When you reach the line containing "- Body NB-1: no" in the data below, begin returning lines exactly as written, and stop once the line containing "13. DVE counts: the" has been returned.

═════ RAW DATA ═════

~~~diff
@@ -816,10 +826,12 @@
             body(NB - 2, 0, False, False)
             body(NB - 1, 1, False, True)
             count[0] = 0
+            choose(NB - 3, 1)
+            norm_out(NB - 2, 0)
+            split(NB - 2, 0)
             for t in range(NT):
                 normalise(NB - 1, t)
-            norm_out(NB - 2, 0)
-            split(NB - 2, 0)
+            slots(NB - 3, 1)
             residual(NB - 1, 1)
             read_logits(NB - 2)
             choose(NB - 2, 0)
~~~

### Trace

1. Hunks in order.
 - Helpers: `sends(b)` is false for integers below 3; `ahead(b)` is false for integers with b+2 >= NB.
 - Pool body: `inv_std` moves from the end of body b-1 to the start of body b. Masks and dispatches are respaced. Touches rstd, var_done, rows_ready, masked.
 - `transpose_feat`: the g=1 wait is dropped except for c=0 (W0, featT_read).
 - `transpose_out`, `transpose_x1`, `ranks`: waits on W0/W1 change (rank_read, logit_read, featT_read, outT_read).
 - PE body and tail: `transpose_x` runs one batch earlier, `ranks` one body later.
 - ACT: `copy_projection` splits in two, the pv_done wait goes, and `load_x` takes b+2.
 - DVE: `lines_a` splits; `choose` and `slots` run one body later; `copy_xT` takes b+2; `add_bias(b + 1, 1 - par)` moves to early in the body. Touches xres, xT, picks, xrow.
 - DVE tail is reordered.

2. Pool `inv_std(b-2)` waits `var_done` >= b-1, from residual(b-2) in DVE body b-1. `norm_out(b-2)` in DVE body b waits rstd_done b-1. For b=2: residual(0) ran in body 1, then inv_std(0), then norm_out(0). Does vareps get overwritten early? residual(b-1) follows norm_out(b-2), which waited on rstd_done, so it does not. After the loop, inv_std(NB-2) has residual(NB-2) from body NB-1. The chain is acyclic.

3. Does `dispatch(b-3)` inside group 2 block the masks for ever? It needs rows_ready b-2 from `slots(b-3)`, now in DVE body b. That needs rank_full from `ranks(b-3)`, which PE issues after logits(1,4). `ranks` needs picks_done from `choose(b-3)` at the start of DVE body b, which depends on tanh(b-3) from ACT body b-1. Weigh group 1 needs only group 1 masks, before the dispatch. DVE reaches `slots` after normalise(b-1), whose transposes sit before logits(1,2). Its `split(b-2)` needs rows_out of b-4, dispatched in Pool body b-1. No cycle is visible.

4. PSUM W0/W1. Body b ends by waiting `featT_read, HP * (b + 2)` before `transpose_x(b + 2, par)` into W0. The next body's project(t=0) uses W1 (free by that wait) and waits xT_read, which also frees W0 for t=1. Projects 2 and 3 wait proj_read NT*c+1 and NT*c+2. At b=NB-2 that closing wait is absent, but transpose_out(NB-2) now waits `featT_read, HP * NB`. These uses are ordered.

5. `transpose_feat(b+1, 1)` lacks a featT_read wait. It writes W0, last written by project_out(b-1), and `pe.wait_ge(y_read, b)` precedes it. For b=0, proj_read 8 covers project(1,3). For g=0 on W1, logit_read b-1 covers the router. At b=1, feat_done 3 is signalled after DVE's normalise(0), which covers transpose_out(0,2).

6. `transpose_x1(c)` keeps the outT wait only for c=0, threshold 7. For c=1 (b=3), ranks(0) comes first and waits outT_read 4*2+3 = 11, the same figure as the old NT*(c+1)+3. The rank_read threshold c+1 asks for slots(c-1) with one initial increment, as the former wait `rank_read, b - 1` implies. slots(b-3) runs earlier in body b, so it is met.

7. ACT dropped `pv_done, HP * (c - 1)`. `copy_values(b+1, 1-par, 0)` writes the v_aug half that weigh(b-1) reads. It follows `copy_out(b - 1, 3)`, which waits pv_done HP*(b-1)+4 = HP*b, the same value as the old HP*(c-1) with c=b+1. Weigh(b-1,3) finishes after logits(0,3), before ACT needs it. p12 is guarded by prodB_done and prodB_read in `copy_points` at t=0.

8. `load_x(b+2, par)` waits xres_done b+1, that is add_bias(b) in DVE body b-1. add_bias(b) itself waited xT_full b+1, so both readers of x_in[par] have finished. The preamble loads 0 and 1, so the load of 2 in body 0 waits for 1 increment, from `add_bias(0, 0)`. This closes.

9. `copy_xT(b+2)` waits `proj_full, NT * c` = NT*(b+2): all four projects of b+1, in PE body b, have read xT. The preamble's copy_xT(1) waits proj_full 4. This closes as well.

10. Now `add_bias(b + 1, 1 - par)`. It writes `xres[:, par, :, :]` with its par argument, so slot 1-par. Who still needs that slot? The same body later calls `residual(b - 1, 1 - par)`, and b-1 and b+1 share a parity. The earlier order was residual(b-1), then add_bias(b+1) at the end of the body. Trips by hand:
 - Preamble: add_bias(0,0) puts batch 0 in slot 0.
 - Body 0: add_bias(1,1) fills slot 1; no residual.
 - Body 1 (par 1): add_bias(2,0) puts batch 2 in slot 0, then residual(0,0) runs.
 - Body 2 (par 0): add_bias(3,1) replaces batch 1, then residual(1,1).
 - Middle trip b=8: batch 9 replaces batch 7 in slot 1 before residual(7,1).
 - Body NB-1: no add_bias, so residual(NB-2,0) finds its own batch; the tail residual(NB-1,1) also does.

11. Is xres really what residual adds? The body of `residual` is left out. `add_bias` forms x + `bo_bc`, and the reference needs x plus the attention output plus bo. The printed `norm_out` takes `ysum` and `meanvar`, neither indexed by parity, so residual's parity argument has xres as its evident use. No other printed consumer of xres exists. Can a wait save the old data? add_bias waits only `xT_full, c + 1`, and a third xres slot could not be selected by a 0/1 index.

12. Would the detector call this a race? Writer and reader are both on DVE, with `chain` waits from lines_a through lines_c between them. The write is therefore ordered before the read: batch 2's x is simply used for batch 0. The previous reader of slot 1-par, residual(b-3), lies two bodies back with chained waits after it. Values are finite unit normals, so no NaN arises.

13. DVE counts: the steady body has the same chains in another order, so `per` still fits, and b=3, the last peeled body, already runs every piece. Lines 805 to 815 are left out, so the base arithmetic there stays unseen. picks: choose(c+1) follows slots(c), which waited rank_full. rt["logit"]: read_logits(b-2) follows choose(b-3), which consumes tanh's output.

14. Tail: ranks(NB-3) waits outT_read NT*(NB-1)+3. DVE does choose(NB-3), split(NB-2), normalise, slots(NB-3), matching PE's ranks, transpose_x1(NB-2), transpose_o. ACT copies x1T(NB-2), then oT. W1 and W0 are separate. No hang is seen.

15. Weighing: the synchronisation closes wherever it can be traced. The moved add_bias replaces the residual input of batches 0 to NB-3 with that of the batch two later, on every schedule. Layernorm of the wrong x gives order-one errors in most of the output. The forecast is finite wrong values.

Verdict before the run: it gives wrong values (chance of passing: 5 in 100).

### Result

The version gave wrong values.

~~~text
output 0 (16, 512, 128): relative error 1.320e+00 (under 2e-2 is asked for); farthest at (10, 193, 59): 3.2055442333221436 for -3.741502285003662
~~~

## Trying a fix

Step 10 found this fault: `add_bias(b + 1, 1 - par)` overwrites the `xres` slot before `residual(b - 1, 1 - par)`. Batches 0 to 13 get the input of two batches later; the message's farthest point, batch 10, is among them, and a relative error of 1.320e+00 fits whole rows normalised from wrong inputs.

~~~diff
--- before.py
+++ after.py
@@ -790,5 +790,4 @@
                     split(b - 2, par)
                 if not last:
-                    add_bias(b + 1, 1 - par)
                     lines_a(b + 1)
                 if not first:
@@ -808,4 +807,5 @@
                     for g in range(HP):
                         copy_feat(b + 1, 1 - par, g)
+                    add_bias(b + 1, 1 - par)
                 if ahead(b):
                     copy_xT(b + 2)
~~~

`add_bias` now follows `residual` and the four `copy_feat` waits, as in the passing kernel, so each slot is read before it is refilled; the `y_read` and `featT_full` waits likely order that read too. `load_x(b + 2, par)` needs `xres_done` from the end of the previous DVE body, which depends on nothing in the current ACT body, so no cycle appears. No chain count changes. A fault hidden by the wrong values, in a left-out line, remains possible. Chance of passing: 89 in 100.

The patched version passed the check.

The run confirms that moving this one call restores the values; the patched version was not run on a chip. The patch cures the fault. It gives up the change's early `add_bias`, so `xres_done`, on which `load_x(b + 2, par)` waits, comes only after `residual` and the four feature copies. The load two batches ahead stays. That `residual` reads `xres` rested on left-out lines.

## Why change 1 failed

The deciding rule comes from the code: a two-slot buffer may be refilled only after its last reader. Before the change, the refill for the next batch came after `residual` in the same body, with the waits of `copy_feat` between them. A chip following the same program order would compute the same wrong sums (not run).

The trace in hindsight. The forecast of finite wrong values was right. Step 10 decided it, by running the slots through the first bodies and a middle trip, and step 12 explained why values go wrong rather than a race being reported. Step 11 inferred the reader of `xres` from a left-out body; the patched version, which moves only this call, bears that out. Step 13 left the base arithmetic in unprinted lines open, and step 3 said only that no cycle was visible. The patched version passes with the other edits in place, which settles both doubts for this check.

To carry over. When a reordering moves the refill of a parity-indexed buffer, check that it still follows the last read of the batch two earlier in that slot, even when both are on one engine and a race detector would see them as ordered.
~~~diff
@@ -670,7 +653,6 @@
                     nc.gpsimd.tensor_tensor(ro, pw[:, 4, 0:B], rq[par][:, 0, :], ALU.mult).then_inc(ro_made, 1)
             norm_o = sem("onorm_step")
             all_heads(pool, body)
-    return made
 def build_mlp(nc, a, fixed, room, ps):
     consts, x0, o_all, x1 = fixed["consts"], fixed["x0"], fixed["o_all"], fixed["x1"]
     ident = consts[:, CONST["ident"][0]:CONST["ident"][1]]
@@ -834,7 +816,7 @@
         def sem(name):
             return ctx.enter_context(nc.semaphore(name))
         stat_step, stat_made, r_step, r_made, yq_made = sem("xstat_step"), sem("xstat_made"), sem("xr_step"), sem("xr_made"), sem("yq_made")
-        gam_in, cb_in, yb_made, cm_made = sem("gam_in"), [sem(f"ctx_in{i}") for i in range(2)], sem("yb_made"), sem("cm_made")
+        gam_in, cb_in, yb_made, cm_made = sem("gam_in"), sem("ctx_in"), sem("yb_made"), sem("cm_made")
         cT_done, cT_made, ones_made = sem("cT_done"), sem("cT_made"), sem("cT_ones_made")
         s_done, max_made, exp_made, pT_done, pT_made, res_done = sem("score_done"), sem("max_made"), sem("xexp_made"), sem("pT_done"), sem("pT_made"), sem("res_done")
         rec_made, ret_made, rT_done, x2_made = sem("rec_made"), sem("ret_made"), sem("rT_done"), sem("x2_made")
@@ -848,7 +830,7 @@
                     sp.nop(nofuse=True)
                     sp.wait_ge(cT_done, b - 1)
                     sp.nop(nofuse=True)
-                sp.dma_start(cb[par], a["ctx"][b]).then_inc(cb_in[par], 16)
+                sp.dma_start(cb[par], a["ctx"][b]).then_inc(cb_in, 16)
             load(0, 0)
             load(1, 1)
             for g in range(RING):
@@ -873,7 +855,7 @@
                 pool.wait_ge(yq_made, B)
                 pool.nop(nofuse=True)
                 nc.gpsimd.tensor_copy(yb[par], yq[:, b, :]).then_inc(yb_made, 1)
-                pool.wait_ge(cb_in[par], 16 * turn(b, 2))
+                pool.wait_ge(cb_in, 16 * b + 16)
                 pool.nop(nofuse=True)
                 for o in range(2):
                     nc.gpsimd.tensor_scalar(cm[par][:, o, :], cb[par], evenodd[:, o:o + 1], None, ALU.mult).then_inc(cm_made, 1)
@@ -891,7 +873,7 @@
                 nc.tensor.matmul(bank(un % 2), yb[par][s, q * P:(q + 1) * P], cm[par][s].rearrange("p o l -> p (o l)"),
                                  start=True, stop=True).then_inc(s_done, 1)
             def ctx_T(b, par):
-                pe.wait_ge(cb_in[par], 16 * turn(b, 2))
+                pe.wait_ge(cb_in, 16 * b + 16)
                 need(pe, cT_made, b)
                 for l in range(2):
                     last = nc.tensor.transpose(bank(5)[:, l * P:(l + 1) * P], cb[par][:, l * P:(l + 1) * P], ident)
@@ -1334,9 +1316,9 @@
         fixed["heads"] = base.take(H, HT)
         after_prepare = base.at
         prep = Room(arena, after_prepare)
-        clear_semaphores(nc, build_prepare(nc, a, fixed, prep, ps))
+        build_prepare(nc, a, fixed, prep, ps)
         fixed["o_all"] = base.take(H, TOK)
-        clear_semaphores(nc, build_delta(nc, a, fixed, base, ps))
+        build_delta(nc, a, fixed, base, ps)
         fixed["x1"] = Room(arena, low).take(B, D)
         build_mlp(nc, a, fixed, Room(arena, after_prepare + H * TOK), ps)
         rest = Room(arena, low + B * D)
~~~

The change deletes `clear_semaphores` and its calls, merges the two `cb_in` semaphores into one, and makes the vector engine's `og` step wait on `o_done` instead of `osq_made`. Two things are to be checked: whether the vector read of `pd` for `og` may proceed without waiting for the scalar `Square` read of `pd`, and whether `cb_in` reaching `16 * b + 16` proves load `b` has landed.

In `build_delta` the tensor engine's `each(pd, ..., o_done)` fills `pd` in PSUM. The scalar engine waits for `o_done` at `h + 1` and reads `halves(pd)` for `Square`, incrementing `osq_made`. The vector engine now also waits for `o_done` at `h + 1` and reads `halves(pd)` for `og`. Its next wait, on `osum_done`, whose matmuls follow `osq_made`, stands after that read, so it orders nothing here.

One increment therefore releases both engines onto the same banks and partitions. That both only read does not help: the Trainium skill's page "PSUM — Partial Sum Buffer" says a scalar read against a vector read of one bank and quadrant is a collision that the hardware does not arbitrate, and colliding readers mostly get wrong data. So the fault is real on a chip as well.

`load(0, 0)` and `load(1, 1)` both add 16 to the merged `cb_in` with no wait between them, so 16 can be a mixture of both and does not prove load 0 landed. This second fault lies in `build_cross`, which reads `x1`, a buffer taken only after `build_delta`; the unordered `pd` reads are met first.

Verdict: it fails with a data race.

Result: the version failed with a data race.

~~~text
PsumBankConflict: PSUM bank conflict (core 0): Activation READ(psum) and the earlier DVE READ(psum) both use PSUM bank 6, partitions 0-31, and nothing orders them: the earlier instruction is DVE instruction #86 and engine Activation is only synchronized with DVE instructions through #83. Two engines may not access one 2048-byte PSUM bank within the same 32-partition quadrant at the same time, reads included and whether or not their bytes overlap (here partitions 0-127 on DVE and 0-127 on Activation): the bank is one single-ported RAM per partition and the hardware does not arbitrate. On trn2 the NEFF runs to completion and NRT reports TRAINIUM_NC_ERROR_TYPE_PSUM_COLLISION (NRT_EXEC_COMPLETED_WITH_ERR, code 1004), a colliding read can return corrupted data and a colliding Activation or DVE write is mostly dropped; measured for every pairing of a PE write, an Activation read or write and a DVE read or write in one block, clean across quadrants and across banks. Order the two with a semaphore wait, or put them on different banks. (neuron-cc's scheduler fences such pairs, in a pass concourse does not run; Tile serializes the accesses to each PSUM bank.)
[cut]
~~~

═════

REPLY TO THE TASK »
 - Body NB-1: no add_bias, so residual(NB-2,0) finds its own batch; the tail residual(NB-1,1) also does.

11. Is xres really what residual adds? The body of `residual` is left out. `add_bias` forms x + `bo_bc`, and the reference needs x plus the attention output plus bo. The printed `norm_out` takes `ysum` and `meanvar`, neither indexed by parity, so residual's parity argument has xres as its evident use. No other printed consumer of xres exists. Can a wait save the old data? add_bias waits only `xT_full, c + 1`, and a third xres slot could not be selected by a 0/1 index.

12. Would the detector call this a race? Writer and reader are both on DVE, with `chain` waits from lines_a through lines_c between them. The write is therefore ordered before the read: batch 2's x is simply used for batch 0. The previous reader of slot 1-par, residual(b-3), lies two bodies back with chained waits after it. Values are finite unit normals, so no NaN arises.

13. DVE counts: the steady body has the same chains in another order, so `per` still fits, and b=3, the last peeled body, already runs every piece. Lines 805 to 815 are left out, so the base arithmetic there stays unseen. picks: choose(c+1) follows slots(c), which waited rank_full. rt["logit"]: read_logits(b-2) follows choose(b-3), which consumes tanh's output.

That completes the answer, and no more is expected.